"Bitte berühren!" im Diözesanmusuem bis 1. Oktober verlängert
Böse Zungen behaupteten, diese Ausstellung sei ein Lückenbüßer: "Bitte berühren!" im Diözesanmuseum Paderborn sollte nach neun Tagen am 17. September 2023 enden. Doch nun wird die Präsenz agiler Bewegungsskulpturen zwischen gewichtigen Kirchenschätzen bis Anfang Oktober verlängert. Grund: Das "große Interesse der Besucherinnen und Besucher", so das Museum.
In der Tat strömte vor allem junges Publikum in unerwartet hoher Zahl ins Museum. Sonst grüßt die ergraute Einlaßdame Besucher im Rentenalter. Vom Lückenfüller zum Verbindungsschaffer? Ja, die Kunst Manfred Webels ist Kunstvermittlung. Geht aber darüberhinaus.
Rückblende. Paderborn, bevor die Bomber kamen. Mittelalterlicher Stadtplan, der Dom umbaut, mehrstöckige Häuser versperren die Sicht, der Blick geht, wie im gotischen Dom, nach oben, gen Himmel. Dann weitet sich die enge Gasse, gibt jäh den Blick frei auf das Haus Gottes. Der Hohe Dom zu Paderborn taucht nicht allmählich auf. Er ist da. Plötzlich. Eine architektonische Epiphanie.
Mit Nischen und Kapellen bieten gotische Gemäuer das Erlebnis der Epiphanie auch im Innern: Der Blick nach oben, im Vorbeigehen die plötzliche Entdeckung; eine Nische im Augenwinkel. Hypnotiseure nutzen den Effekt: Der Augenaufschlag versetzt in leichte Trance, jenen Zustand, der Erleuchtung und Kreativität zugrunde liegt, Grundlage tiefer Erkenntnis.
Seit der Karolinger-Ausstellung Ende der 90er spielt das Paderborner Diözesanmuseum in der Oberliga. Sein Architekt, der Kölner Kirchenbaumeister Gottfried Böhm, baute das Innere vertikal, führte den Blick nach oben. Dem Besucher offenbaren sich auf acht Ebenen die Nischen epiphanischen Erlebens.
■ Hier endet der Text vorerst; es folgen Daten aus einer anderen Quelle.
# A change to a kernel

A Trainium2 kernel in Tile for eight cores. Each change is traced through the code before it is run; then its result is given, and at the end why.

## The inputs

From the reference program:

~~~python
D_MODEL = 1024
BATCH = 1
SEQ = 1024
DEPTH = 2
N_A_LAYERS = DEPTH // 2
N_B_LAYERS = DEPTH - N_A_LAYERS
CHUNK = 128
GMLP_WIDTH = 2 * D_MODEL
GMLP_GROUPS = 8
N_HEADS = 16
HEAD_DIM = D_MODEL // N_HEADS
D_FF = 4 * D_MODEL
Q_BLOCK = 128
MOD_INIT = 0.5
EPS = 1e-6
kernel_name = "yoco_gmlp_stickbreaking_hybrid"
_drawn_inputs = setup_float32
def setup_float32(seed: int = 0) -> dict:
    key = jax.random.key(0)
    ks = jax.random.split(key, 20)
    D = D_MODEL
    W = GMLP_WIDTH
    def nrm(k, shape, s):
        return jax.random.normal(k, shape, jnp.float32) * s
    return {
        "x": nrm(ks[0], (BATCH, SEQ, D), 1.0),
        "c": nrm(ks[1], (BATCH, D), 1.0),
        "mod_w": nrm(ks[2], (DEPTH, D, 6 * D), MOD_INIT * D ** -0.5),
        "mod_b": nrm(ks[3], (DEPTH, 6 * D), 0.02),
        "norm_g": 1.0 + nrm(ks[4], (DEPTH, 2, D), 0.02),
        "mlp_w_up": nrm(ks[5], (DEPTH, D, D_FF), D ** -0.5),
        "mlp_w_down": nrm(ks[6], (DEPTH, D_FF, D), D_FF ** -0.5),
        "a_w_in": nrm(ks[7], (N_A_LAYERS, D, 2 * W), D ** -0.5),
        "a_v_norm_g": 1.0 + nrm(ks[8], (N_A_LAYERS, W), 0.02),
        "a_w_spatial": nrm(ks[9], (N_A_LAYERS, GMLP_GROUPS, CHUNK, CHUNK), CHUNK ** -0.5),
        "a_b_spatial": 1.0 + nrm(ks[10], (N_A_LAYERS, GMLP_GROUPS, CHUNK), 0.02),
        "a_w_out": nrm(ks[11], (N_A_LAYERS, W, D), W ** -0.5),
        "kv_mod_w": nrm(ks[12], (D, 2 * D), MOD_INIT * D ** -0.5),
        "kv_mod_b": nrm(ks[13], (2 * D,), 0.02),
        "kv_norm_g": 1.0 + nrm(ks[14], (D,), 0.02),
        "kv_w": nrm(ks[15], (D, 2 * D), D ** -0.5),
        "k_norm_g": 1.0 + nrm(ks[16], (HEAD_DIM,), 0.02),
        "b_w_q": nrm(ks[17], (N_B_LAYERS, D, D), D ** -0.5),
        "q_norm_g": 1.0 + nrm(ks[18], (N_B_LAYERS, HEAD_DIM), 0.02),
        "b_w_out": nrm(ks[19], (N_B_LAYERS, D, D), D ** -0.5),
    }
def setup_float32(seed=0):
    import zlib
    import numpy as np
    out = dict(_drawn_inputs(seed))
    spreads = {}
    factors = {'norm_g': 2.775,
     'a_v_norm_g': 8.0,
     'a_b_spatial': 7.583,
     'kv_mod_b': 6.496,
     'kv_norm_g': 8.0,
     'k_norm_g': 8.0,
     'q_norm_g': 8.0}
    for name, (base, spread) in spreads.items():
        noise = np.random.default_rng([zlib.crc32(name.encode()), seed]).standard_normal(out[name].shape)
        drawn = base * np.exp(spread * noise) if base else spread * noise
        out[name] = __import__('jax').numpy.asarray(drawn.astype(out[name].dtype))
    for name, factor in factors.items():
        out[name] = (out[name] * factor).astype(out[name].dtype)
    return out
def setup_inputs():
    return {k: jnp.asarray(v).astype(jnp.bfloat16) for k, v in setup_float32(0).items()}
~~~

Diese Bewegung aufnehmend, platziert der Paderborner Künstler Manfred Webel (der erstmals in seiner Heimatstadt ausstellt) vielfältige Bewegungsskulpturen auf allen Ebenen: in Ecken und Nischen; in Durchbrüchen; an Durch- und Aufgängen. Pötzliche Entdeckungen, die uns im Zustand leichter Trance zu kreativer Weiterführung des Gebotenen verführen: Bewegungsskulpturen auf Untergründen aus Rasen, Holz oder Tuch, auf "Arenen", kurz: auf Urgründen freien Spiels.
Die Bezüge zu etablierten Ausstellungsobjekten - solide Goldtruhen, silbergefasste Weihrauchbehälter, edelsteinbesetzte Kelche, mächtige Monstranzen -, diese Bezüge wurden vom Künstler nicht konstruiert, eher induziert, wie der Hypnoseur den Probanden nach unwillkürlichem Augenaufschlag gestattet, sich von etwas Neuem verführen zu lassen.
Die bösen Zungen, verstummt. Die Austellung "Bitte berühren, Paderborn!" hat sich als Verbindungsmotor erwiesen. Läuft bis 1. Oktober im Paderborner Diözesanmuseum.